Nein, das Fenster ist nicht geöffnet und nein, die Klimaanlage hat sich nicht einfach eingeschaltet. Sie fühlen sich nicht krank und es fühlt sich anders an als der Schüttelfrost, den Sie verspüren, wenn Sie krank sind.
Sie denken vielleicht auch: „Ich habe von Hitzewallungen und Wechseljahren gehört, aber gibt es auch Kältewallungen?“
„Hitzewallungen kommen häufiger vor, aber die Antwort lautet: Ja, Kältewallungen kommen auch bei Frauen vor oder während der Menopause vor“, sagt Dr. Holly L. Thacker, Spezialistin für Frauengesundheit.

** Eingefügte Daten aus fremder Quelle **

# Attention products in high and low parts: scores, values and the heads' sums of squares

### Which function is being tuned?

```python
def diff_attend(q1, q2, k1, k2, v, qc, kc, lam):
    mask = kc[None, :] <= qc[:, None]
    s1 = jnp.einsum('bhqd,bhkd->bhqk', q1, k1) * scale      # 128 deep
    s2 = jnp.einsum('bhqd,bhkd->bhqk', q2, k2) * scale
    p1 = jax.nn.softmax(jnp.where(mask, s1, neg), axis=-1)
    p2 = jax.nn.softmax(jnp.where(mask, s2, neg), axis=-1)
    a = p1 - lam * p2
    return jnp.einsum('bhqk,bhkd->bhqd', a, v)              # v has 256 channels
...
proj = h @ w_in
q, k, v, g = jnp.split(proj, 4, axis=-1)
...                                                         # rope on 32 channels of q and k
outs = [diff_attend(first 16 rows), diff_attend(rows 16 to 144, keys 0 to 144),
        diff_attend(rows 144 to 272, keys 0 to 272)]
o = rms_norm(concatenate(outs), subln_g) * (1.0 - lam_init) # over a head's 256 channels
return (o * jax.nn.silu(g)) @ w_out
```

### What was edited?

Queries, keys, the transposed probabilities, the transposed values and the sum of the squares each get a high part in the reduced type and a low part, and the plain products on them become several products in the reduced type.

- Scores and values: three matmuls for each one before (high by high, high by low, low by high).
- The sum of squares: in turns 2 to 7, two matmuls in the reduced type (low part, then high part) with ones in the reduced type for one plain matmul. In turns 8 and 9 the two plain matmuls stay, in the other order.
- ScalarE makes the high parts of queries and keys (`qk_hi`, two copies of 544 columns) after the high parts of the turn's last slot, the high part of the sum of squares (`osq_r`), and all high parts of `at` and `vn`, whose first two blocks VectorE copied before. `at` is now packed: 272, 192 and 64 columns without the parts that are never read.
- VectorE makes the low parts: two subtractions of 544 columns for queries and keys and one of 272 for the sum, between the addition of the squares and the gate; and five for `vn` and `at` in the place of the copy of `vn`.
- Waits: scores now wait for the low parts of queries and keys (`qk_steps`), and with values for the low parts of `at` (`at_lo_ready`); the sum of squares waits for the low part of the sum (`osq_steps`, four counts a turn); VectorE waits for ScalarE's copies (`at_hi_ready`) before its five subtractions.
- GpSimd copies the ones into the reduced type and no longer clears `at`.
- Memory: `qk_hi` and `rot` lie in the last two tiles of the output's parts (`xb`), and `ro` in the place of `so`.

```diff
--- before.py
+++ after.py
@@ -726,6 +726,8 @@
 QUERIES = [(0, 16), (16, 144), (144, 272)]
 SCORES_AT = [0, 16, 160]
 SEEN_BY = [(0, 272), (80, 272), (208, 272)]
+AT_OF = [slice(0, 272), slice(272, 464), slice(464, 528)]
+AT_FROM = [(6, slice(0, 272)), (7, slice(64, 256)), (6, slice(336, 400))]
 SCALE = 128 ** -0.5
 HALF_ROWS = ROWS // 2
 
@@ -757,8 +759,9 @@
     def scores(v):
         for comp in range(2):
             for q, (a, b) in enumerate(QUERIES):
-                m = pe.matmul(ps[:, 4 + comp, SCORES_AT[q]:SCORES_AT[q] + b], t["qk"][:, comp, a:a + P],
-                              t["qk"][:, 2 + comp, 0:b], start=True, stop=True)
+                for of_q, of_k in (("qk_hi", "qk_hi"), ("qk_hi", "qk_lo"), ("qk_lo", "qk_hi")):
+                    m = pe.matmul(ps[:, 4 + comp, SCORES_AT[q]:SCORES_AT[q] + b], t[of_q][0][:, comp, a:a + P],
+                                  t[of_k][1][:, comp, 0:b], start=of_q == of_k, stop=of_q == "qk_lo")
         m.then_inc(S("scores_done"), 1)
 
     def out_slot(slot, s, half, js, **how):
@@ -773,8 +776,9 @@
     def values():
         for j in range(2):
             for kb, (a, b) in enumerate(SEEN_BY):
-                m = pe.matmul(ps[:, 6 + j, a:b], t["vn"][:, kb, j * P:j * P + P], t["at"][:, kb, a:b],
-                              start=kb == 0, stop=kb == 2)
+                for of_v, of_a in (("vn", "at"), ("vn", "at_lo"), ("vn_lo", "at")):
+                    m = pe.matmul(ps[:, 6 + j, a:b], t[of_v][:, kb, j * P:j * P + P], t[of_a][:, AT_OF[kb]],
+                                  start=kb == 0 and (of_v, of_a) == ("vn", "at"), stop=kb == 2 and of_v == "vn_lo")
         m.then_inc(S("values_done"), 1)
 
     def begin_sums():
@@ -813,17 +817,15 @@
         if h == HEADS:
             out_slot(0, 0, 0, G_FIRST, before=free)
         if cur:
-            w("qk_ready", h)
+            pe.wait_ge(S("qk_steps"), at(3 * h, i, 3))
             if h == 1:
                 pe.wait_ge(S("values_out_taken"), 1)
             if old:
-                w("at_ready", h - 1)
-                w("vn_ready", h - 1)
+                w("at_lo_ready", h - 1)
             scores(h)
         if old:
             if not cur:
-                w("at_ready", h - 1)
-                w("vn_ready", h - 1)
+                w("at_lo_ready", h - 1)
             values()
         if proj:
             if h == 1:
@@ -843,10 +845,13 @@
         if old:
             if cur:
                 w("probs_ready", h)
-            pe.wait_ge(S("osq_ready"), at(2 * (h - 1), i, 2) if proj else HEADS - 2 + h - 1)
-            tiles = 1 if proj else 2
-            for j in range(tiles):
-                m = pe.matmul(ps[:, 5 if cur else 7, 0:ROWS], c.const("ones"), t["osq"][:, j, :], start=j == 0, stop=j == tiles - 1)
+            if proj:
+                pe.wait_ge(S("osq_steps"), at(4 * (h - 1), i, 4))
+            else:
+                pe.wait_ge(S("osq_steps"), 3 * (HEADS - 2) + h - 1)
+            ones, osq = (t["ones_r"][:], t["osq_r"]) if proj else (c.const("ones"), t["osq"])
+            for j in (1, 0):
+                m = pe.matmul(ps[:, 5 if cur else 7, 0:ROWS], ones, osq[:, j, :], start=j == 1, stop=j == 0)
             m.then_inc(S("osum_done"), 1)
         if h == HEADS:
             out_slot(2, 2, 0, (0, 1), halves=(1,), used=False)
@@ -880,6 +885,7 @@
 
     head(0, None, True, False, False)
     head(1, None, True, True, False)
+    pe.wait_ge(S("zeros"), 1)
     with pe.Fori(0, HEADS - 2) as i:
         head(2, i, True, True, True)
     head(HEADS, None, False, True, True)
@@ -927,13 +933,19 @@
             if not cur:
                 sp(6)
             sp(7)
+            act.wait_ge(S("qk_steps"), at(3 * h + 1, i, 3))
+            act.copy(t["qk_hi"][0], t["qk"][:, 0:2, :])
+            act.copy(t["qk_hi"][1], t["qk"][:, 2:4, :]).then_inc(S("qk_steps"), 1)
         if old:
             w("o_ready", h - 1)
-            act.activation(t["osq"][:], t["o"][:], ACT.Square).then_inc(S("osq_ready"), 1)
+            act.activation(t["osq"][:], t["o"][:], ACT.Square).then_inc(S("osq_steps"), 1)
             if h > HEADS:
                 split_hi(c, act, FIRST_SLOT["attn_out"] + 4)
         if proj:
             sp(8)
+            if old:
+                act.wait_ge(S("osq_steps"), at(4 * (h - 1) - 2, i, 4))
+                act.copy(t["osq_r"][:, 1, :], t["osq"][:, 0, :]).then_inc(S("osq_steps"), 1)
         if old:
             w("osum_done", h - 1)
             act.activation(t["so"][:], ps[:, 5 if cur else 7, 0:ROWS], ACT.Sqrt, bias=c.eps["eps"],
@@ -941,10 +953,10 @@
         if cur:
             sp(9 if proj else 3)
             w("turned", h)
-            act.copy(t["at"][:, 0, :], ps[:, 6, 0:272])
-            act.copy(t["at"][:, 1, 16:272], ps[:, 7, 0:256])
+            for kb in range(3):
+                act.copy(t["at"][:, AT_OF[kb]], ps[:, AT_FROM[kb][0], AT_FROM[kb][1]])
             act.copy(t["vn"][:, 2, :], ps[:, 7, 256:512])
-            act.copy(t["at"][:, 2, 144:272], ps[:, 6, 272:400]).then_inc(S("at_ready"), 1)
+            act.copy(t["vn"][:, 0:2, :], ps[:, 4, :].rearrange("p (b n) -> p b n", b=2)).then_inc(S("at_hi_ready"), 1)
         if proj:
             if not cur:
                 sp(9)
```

Was passiert während eines Kälteblitzes?
Während Sie sich nachts aufgrund Ihres Tagesrhythmus normalerweise etwas kühler fühlen, können Kältewallungen ein Ausdruck von Temperaturinstabilität sein – ein sehr häufiges Ereignis bei Frauen in der Lebensmitte.
Tagsüber sind Sie wahrscheinlich mehr körperlich aktiv und es ist weniger wahrscheinlich, dass Sie unter Kälteeinbrüchen leiden, aber auch dann kann es gelegentlich vorkommen.

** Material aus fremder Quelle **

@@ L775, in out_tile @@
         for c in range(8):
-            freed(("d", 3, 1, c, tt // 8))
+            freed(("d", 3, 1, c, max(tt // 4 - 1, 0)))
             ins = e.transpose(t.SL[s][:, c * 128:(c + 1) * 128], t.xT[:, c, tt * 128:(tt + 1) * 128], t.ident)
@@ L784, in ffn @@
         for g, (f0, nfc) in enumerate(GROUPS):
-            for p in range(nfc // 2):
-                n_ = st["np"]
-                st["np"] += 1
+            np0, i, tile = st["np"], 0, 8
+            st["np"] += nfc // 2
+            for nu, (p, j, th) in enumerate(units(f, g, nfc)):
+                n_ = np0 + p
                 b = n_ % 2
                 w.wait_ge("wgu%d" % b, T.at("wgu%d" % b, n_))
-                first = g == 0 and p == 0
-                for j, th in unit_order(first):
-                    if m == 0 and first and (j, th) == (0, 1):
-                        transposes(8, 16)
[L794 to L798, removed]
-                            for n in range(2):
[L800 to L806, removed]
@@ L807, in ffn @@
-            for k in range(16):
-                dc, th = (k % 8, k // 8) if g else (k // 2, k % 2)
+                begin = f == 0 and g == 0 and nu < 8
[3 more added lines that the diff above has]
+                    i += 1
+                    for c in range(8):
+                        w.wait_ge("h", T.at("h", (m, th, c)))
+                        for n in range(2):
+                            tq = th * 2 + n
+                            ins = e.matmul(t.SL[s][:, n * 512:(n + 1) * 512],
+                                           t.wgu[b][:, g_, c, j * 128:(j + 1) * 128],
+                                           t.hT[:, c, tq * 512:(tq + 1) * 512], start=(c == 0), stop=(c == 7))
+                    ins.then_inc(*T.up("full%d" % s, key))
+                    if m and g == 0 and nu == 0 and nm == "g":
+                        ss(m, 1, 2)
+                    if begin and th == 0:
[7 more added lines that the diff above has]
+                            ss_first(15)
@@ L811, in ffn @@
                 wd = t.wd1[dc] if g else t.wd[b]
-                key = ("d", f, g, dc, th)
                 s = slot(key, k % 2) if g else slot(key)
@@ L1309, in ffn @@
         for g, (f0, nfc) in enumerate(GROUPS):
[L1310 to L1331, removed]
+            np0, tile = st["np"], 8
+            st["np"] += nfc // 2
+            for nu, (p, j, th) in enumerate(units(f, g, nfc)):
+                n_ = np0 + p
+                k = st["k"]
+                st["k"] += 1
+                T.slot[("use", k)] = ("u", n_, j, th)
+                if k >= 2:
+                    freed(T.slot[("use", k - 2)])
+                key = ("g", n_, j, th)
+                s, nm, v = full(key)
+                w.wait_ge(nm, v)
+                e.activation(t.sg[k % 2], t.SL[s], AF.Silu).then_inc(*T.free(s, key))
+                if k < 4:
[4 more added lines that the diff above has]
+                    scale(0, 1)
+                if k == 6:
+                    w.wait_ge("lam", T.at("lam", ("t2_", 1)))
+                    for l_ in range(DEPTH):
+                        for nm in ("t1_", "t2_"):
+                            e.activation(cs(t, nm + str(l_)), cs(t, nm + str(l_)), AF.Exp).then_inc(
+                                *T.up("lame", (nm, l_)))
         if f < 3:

Ja, das liegt hauptsächlich an Ihren Hormonen.
„Während der Lebensmitte schwanken Ihre Hormone. Durch schwankende Hormone wird der interne Thermostat Ihres Gehirns empfindlicher. Das bedeutet, dass Sie möglicherweise plötzlich entweder Hitze- oder Kälteempfindungen verspüren“, sagt Dr. Thacker.

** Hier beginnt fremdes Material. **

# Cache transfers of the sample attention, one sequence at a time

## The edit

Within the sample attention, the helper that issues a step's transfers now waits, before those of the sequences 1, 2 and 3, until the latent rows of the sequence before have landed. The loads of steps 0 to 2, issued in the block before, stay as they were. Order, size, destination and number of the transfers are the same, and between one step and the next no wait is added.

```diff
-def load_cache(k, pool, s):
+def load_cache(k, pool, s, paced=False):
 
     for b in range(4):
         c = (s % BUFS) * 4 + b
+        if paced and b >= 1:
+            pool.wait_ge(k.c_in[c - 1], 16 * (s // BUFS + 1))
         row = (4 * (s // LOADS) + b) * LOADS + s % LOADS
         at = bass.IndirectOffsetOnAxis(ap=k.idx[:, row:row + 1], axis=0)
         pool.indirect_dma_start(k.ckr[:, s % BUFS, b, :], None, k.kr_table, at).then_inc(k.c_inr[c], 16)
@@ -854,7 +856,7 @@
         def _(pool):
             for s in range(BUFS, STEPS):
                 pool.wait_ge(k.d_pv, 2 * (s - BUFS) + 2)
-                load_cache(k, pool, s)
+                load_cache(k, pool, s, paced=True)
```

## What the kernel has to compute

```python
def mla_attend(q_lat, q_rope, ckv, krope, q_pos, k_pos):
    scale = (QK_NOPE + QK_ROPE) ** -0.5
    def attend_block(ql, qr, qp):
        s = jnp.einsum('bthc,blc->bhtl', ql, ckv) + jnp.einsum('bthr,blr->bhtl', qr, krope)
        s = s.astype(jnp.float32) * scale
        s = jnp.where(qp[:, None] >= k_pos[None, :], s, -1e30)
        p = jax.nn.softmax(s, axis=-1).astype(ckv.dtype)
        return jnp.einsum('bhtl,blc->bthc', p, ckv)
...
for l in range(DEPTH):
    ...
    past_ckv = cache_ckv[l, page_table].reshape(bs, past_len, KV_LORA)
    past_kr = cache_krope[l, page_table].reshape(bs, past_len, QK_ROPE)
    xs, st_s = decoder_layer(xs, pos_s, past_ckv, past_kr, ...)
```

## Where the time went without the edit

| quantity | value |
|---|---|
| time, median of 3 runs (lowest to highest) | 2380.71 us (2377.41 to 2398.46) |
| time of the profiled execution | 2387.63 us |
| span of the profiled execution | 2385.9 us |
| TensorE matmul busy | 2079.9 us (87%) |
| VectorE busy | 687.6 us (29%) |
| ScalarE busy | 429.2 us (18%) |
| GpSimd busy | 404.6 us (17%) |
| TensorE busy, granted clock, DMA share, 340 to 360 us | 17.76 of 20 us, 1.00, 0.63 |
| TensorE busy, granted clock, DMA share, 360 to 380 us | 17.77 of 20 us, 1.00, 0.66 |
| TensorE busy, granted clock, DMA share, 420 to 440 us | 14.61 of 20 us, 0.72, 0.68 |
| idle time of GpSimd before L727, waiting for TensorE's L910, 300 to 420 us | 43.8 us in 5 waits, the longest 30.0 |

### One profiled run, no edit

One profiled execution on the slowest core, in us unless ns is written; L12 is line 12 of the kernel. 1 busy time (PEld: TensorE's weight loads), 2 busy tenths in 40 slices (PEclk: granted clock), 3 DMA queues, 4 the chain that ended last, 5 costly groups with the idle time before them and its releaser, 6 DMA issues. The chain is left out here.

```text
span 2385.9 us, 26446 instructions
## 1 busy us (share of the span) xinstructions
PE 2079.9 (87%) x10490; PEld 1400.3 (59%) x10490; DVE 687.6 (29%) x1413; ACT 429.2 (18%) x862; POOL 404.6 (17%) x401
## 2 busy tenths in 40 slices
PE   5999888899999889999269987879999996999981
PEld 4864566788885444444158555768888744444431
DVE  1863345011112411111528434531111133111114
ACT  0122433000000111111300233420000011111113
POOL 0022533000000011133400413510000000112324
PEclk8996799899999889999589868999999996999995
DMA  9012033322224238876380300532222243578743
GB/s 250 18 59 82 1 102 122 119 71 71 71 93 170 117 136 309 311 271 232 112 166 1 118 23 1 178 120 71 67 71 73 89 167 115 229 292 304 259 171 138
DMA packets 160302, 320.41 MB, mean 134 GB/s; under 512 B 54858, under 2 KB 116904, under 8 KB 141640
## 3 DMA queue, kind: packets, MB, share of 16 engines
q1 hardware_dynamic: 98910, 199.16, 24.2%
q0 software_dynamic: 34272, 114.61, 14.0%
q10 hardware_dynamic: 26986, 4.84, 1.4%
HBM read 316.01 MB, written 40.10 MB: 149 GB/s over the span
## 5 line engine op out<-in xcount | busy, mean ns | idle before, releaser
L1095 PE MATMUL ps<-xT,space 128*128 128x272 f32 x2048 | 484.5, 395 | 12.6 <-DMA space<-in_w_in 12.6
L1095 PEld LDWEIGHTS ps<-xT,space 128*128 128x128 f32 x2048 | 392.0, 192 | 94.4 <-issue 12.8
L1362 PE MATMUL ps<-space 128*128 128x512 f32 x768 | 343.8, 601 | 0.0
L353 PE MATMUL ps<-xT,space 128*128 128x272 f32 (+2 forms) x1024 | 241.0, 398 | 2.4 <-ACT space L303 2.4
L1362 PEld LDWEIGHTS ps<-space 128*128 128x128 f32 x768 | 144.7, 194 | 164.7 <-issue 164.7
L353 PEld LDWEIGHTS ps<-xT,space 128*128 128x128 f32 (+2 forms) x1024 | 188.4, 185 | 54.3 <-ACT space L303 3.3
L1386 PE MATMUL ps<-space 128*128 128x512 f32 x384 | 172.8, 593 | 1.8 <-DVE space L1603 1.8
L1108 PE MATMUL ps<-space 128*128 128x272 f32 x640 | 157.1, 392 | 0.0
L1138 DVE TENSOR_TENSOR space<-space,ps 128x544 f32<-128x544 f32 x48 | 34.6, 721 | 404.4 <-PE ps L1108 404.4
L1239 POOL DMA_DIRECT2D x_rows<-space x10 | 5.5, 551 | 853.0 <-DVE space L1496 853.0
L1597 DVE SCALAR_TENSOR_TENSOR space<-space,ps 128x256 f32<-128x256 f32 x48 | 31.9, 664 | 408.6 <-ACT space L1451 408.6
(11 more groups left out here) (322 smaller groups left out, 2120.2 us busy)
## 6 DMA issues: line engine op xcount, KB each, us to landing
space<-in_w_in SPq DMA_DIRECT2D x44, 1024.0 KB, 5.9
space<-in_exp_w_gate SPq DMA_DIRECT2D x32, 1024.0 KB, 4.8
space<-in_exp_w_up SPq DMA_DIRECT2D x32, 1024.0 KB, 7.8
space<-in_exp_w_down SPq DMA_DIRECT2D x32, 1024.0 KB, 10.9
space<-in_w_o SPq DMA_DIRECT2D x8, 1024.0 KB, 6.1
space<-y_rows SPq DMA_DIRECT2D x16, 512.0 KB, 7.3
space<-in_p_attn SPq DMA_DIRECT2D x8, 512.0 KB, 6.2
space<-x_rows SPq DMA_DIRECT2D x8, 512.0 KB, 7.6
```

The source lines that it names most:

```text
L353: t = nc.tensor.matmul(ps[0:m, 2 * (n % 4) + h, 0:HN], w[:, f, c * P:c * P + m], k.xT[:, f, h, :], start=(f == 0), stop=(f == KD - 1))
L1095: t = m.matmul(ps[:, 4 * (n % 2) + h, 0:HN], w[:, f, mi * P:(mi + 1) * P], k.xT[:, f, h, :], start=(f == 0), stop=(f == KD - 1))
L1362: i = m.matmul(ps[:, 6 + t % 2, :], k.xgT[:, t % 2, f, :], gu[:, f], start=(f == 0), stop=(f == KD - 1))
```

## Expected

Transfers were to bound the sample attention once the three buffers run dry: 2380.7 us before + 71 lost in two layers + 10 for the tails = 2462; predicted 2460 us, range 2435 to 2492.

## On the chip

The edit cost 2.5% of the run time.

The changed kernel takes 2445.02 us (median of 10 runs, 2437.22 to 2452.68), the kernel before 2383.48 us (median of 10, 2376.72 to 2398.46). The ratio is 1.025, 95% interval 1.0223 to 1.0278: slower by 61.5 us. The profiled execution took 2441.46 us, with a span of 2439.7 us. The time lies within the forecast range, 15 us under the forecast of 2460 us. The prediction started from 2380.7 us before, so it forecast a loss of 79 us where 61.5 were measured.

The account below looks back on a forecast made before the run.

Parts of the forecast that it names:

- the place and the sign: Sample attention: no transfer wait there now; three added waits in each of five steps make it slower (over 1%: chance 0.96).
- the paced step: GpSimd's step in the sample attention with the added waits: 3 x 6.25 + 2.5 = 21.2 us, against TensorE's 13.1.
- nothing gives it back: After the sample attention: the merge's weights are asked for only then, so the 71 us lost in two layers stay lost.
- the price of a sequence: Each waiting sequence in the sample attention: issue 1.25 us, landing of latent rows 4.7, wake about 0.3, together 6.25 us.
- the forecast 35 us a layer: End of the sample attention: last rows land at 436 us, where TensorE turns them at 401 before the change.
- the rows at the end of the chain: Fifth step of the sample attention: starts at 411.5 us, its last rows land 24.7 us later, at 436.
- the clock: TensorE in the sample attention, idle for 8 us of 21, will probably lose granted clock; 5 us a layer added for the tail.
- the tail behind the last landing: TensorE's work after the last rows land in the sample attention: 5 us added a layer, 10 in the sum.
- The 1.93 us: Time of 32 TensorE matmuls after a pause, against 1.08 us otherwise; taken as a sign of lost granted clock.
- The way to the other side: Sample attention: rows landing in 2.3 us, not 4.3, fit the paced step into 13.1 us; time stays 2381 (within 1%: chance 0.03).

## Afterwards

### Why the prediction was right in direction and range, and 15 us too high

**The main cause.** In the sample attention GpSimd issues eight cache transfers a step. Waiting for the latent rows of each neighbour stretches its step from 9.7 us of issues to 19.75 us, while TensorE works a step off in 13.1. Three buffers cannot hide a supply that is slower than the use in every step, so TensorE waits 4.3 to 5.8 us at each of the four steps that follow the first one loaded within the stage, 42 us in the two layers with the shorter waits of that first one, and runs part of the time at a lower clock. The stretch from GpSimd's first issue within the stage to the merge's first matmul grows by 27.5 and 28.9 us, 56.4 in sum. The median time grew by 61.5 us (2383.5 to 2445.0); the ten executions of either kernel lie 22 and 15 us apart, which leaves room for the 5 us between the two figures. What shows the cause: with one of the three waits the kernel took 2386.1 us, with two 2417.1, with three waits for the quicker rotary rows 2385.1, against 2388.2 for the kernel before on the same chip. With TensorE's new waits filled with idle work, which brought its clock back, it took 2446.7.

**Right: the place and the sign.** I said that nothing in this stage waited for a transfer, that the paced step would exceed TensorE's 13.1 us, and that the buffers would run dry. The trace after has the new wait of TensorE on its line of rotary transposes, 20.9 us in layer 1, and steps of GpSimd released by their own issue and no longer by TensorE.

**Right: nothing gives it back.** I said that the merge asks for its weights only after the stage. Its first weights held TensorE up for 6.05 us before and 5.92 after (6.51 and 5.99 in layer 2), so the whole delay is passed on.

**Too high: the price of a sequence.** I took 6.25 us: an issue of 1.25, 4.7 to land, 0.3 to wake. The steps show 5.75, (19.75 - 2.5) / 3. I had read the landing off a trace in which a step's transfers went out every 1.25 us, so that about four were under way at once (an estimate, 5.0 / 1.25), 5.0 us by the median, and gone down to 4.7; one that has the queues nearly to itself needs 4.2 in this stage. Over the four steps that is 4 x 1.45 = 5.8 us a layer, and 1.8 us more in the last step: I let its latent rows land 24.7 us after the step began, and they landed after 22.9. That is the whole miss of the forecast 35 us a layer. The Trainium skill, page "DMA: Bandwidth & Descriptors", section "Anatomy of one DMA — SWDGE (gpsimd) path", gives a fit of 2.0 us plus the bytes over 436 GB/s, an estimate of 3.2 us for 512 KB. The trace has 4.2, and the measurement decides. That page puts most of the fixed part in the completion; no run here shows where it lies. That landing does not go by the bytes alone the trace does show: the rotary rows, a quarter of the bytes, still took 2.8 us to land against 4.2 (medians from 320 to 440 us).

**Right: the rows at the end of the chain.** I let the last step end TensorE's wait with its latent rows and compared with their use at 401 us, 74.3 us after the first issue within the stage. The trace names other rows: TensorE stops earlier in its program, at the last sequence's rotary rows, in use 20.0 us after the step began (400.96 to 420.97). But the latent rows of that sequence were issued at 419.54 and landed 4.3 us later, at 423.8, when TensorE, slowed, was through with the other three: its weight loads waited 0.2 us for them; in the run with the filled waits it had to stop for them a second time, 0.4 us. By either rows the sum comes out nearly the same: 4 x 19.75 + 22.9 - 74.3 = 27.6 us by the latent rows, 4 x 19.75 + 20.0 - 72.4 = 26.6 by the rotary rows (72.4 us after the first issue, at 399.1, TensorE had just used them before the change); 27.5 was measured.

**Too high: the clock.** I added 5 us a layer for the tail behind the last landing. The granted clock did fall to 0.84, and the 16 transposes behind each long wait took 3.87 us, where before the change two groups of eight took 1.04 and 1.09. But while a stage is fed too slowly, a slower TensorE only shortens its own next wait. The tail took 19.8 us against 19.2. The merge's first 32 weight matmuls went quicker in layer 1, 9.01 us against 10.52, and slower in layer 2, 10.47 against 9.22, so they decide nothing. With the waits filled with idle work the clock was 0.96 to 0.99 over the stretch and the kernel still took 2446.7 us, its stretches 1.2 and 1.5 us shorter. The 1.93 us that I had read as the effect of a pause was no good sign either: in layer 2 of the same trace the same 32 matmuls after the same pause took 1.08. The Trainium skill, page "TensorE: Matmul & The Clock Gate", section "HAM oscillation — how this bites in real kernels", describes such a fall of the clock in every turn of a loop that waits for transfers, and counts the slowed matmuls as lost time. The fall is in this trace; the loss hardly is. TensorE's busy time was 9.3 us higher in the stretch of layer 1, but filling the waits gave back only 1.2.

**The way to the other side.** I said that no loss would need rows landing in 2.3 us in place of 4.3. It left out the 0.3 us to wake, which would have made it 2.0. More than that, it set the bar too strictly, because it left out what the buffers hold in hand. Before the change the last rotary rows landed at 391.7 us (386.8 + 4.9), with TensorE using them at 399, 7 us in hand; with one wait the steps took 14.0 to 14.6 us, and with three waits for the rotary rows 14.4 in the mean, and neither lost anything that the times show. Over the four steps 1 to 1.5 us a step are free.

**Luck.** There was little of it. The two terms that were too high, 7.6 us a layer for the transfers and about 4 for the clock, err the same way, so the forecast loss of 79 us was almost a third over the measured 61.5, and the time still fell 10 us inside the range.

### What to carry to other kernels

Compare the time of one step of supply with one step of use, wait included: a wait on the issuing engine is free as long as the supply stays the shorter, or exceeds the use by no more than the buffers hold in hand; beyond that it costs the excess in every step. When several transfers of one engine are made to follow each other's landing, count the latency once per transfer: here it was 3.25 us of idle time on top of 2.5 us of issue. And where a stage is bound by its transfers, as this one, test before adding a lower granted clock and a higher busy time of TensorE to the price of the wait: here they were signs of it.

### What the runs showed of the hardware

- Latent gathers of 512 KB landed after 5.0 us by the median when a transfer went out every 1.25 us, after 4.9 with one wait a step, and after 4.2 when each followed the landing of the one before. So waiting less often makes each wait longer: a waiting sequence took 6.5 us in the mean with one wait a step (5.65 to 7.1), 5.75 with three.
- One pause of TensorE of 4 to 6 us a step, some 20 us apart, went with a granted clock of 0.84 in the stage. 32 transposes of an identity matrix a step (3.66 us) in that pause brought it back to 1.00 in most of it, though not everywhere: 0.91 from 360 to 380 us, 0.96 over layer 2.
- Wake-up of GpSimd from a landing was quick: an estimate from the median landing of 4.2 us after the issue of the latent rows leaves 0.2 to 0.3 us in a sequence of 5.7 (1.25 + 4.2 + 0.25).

Es ist die Unfähigkeit des Körpers, die Temperatur zu diesen Zeiten zu regulieren, die dazu führt, dass Ihre Temperatur schnell sinkt oder ansteigt.
Was kann ich tun, wenn ich Kältewallungen bekomme?
Kältewallungen verlaufen meist recht schnell und verschwinden meist innerhalb weniger Minuten. In manchen Fällen können sie jedoch bis zu 20 Minuten dauern.
- Vermeiden Sie Koffein und Alkohol vor dem Schlafengehen: Beides kann die normalen Thermoregulationssysteme Ihres Körpers stören (die zur Regulierung Ihrer Kerntemperatur beitragen).
- Begrenzen Sie Zucker, scharfe Speisen und Nikotin: Diese können auch die Temperaturregulierung Ihres Körpers unregelmäßig machen.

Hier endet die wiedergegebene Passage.